What you should do => Show each line in the listing below that contains the word "chain".

────────────────────────────────────────

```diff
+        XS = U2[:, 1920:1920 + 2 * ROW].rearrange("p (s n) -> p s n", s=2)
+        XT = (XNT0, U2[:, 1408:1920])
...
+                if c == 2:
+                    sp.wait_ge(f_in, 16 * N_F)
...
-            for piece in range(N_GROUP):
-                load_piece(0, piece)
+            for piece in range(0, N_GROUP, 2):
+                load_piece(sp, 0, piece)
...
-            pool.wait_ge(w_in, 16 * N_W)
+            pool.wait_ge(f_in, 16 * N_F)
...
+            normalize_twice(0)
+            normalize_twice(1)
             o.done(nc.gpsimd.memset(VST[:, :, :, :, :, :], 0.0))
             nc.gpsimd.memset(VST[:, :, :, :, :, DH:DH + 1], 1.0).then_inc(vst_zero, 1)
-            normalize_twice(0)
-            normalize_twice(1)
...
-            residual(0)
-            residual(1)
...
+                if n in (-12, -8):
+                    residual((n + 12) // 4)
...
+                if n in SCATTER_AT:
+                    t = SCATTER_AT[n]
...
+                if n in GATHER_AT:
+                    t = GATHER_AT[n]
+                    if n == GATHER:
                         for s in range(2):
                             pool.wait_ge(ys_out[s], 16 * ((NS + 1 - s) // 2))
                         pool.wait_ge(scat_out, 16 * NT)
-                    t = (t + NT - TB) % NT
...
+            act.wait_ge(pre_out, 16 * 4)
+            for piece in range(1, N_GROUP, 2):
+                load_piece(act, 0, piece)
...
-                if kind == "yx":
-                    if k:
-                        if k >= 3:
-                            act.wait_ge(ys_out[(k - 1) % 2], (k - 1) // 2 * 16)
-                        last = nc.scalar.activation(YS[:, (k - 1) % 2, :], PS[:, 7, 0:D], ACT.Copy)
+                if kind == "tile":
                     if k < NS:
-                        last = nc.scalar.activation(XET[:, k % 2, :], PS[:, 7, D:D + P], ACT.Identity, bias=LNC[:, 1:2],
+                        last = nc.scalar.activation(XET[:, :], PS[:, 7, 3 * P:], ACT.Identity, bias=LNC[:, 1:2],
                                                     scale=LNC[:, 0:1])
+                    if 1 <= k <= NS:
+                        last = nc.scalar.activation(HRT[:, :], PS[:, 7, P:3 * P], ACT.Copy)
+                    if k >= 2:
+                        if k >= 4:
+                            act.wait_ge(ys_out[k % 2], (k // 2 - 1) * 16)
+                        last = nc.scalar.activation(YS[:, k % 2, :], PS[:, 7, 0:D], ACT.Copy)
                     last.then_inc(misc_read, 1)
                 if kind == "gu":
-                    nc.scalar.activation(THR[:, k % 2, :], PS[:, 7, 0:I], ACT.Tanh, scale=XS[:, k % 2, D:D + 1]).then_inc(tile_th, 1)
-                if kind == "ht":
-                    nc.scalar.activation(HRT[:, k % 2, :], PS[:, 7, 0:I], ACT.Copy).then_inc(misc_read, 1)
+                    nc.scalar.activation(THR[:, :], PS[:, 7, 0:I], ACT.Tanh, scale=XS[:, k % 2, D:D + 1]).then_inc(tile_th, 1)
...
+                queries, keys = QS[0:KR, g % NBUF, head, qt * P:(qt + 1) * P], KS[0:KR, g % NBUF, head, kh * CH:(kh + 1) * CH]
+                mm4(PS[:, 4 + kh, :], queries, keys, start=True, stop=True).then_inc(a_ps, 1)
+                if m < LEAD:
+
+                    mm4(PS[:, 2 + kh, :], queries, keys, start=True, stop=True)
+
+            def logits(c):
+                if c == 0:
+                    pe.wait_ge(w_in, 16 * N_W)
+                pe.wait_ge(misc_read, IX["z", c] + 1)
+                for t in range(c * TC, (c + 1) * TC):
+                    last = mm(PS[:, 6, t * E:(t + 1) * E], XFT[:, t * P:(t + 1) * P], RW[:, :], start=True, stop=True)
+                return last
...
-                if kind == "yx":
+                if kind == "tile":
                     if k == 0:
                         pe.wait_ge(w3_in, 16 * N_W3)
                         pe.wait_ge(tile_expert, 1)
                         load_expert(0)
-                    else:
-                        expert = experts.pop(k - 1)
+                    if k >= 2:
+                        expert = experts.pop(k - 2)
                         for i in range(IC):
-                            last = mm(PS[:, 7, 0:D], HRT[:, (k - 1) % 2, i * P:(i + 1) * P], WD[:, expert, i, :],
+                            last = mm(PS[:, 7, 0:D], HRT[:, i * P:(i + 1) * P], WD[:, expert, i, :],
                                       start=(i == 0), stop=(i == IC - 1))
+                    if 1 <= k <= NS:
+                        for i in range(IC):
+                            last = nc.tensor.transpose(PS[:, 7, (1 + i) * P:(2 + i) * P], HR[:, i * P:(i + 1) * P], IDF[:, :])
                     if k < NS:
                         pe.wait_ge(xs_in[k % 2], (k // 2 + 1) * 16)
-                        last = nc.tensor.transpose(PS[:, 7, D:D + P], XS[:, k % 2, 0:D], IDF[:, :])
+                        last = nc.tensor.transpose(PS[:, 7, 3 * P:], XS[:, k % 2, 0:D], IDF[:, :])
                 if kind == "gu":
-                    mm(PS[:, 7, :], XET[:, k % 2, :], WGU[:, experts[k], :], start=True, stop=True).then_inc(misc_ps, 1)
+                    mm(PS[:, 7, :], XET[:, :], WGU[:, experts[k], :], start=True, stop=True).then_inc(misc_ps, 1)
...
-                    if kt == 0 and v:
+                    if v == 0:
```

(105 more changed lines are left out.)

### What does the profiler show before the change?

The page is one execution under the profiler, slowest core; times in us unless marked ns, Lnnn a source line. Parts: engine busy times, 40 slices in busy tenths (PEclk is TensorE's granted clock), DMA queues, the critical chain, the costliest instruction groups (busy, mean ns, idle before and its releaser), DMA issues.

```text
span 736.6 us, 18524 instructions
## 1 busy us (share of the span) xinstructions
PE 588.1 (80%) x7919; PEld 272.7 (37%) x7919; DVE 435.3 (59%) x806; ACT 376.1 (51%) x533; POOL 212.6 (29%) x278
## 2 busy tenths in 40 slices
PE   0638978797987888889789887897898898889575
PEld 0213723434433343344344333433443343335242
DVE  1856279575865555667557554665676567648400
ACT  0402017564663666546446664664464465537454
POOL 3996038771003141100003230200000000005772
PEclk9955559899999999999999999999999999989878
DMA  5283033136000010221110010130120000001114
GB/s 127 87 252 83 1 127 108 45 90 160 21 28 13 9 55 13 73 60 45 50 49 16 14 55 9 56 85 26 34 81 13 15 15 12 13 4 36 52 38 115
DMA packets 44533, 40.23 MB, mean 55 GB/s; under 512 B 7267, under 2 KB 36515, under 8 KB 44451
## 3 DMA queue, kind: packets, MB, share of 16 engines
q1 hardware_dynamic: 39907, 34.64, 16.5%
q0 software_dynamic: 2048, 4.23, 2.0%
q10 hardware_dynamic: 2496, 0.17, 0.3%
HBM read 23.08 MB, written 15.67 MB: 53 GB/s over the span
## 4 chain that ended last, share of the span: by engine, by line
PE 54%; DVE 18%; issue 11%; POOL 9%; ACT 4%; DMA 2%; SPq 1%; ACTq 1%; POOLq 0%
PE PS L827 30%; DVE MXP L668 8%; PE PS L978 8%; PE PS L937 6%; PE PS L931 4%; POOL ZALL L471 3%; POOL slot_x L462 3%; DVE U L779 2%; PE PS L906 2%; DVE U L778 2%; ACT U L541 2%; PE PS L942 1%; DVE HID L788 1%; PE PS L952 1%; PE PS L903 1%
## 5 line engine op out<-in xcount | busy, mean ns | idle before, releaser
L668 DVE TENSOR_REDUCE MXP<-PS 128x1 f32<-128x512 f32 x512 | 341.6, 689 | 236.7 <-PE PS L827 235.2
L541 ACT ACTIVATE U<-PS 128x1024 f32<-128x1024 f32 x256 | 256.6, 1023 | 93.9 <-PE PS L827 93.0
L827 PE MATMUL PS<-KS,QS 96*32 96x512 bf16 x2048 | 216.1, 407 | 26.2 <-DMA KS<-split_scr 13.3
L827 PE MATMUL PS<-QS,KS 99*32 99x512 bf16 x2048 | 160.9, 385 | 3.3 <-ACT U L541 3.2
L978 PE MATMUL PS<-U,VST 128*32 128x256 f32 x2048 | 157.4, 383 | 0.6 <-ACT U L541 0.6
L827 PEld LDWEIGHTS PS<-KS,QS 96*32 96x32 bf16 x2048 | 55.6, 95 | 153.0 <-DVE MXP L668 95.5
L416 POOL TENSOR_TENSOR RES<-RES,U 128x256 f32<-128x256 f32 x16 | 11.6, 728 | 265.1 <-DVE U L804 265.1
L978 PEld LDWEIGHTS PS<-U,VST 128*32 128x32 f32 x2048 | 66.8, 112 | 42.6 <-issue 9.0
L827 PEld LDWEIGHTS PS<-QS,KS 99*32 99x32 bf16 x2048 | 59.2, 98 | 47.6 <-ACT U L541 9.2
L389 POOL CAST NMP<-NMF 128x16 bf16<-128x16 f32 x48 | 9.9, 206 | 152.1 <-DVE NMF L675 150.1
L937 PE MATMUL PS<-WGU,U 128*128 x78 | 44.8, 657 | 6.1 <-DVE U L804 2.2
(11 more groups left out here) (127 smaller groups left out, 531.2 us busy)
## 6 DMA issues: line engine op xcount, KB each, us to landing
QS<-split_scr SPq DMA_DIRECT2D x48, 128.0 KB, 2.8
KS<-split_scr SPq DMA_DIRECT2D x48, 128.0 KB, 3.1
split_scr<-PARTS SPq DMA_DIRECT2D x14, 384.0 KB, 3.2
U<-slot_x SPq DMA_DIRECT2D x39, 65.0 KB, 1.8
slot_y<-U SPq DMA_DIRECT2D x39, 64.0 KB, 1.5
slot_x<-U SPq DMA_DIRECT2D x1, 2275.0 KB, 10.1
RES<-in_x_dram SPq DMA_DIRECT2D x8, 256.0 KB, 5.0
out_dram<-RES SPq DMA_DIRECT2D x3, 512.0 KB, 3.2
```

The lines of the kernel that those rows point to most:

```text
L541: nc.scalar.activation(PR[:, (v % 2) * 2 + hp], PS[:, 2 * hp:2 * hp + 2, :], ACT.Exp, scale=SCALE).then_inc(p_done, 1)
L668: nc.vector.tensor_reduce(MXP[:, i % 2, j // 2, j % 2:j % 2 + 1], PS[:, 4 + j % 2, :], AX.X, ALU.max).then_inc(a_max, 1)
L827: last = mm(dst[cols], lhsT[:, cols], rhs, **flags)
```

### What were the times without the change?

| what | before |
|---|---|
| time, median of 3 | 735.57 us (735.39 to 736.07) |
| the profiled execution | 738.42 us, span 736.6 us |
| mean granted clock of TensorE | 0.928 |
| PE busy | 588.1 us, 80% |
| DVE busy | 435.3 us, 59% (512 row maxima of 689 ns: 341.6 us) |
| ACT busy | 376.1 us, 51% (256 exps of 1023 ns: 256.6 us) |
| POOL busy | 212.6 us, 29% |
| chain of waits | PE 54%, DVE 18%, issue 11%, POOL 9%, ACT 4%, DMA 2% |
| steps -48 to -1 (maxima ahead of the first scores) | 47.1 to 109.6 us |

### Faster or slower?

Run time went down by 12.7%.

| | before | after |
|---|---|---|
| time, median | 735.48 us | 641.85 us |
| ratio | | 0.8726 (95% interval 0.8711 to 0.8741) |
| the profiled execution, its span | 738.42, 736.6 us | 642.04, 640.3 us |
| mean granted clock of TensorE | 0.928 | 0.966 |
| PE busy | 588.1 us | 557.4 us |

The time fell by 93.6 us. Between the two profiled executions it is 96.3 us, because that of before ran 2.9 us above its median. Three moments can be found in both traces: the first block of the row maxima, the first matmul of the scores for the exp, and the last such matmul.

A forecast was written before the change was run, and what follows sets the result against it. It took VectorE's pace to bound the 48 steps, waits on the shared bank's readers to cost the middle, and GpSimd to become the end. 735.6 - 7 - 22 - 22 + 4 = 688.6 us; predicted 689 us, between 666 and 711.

────────────────────────────────────────

Result =>
The page is one execution under the profiler, slowest core; times in us unless marked ns, Lnnn a source line. Parts: engine busy times, 40 slices in busy tenths (PEclk is TensorE's granted clock), DMA queues, the critical chain, the costliest instruction groups (busy, mean ns, idle before and its releaser), DMA issues.
## 4 chain that ended last, share of the span: by engine, by line
| chain of waits | PE 54%, DVE 18%, issue 11%, POOL 9%, ACT 4%, DMA 2% |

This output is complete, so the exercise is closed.